A non GLP, non-guideline laboratory experiment using microcosms was established in order to separate the effects of DOC and/or pH on soil microbial activity using suspensions of humus extracts and bacteria that had not previously been exposed to wood ash fertilization.

Wood ash fertilization increases the pH and concentration of dissolved organiccarbon(DOC) in the soil solution and enhances the activity of soil microorganisms.

Both DOC and pH influence microbial activity and a subset of the bacterial community. The addition of wood ash increased the DOC concentration.

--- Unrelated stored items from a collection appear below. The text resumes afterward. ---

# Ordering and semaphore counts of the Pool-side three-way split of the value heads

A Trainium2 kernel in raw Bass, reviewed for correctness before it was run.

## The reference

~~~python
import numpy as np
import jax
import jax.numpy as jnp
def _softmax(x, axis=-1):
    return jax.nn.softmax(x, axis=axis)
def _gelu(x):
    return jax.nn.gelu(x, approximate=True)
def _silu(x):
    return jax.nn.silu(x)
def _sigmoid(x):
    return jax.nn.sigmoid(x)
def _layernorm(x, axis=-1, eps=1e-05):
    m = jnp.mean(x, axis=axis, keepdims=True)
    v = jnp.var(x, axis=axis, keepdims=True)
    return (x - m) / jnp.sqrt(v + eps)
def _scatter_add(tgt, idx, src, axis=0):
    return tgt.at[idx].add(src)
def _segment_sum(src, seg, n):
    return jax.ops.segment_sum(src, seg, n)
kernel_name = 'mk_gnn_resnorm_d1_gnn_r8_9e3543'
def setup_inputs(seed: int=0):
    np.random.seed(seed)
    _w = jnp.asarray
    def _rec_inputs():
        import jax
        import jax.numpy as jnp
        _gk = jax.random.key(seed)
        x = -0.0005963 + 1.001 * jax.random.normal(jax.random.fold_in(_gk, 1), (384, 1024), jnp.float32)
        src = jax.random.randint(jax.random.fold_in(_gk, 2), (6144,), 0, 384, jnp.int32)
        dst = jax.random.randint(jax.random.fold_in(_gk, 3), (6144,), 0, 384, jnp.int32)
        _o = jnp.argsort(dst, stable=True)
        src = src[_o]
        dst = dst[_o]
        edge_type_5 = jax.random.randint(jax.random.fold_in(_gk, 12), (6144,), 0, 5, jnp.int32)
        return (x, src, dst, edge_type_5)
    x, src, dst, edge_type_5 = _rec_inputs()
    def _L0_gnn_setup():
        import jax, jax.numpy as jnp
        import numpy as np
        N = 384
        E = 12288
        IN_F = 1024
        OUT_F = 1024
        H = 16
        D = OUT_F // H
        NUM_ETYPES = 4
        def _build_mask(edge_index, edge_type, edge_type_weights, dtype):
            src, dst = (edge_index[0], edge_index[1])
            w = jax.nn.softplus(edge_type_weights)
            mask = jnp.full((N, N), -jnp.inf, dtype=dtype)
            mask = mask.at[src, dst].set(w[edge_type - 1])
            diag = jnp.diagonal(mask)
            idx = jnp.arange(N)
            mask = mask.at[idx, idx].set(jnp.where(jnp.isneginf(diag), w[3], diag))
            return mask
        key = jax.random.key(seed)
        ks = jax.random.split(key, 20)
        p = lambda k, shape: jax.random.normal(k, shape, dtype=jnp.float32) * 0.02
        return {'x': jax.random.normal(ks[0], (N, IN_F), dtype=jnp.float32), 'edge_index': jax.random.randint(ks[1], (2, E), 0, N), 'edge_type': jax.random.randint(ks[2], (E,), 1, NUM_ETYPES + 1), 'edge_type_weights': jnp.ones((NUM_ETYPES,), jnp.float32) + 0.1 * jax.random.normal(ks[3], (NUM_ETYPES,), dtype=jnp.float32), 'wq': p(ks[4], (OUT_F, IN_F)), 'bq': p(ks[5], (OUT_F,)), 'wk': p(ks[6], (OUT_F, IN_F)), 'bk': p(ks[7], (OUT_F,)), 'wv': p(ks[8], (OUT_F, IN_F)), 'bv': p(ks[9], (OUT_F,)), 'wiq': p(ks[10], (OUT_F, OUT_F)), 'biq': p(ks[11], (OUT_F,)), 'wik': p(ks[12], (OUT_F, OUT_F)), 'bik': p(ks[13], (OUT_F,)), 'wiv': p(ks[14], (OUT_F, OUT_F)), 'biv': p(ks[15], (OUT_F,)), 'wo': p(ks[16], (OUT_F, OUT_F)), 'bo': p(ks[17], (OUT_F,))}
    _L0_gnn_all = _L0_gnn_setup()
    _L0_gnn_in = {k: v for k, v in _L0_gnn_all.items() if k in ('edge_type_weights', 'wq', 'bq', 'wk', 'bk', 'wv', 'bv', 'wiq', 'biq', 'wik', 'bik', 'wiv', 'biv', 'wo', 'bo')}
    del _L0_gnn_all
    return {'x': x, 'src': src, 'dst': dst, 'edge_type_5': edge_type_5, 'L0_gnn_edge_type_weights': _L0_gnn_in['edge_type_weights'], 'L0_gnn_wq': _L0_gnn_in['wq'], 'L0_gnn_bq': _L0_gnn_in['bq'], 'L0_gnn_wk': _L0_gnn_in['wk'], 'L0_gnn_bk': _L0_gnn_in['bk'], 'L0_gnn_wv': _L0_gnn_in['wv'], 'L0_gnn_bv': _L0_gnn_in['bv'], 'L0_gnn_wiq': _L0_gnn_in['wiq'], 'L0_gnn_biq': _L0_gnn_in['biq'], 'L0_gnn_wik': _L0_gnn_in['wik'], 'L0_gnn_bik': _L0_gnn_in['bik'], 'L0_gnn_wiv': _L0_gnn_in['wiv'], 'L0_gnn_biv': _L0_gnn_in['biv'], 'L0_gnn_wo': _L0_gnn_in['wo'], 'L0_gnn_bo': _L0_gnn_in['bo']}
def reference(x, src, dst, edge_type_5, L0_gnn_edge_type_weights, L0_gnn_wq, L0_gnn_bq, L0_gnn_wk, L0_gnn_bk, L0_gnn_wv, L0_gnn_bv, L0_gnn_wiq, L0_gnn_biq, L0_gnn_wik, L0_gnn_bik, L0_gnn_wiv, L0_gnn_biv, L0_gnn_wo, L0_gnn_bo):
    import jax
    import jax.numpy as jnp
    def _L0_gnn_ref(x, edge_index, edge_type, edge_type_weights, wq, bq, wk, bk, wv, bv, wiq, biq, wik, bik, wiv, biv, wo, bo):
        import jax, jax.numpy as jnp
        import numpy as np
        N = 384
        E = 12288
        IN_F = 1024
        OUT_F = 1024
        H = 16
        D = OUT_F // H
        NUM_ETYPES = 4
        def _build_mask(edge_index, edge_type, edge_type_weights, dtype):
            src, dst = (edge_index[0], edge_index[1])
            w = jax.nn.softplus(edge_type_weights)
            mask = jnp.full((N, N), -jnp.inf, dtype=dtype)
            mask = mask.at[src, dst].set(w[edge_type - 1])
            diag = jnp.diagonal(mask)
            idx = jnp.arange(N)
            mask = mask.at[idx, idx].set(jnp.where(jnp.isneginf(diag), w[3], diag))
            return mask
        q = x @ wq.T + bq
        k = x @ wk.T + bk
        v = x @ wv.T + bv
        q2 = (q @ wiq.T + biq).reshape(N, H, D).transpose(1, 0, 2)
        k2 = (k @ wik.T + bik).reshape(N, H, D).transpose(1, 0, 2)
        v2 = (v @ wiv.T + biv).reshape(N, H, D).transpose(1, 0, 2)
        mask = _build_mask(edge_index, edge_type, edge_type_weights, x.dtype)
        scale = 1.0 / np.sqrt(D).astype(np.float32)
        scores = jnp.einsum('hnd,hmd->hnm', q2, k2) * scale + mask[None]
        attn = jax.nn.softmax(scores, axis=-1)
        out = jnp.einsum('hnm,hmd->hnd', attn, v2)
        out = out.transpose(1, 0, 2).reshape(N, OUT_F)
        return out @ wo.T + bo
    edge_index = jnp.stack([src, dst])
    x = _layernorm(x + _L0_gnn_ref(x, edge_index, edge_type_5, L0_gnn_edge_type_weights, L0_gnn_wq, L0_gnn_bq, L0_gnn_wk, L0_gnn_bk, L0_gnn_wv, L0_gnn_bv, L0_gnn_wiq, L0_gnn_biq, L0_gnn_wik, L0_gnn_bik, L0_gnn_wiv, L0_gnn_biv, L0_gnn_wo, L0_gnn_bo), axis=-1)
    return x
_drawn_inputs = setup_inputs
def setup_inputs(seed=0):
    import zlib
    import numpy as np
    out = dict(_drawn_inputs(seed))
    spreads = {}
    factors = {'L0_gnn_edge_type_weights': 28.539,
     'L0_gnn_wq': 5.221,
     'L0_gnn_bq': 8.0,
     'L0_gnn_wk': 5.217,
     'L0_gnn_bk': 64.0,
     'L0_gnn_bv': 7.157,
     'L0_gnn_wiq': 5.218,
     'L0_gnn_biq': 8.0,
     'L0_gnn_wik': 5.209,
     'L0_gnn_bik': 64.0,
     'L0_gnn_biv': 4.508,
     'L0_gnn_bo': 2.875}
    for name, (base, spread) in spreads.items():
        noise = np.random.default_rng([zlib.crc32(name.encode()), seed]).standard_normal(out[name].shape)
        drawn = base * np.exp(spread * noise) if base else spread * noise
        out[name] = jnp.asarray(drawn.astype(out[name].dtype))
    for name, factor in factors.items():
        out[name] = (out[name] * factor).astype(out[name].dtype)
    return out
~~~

Description of key information

Toxicity of ash to soil micro-organisms was estimated based on three scientific publications from literature. In the first laboratory investigation microcosms was used for determing the impact of wood ash amendments on soil micro-organisms. In the second investigation, the impact of the ash treatment effects on the bacterial community was studied in microcosm. In the third investigation, the effects of wood ash amendments on functional complexicity of the soil decomposer food web and consequently on ecosystem functioning was studied with lysimeters in a field experiment.
Wood ash application induces increase in microbial activity, decrease in microbial biomass and a change in bacterial community structure.

Key value for chemical safety assessment

Additional information

















Microbial communities respond in many ways to changes in pH and because of that, ash amendment has a large impact on the microbiology in the upper part of the soil. Wood ash fertilization increases the pH and concentration of dissolved organic carbon (DOC) in the soil solution and enhances the activity of soil microorganisms.The type and species distribution will change and microbial processes will be influenced.The changes in the structure and biomass of soil fauna were not reflected as changes in system functioning.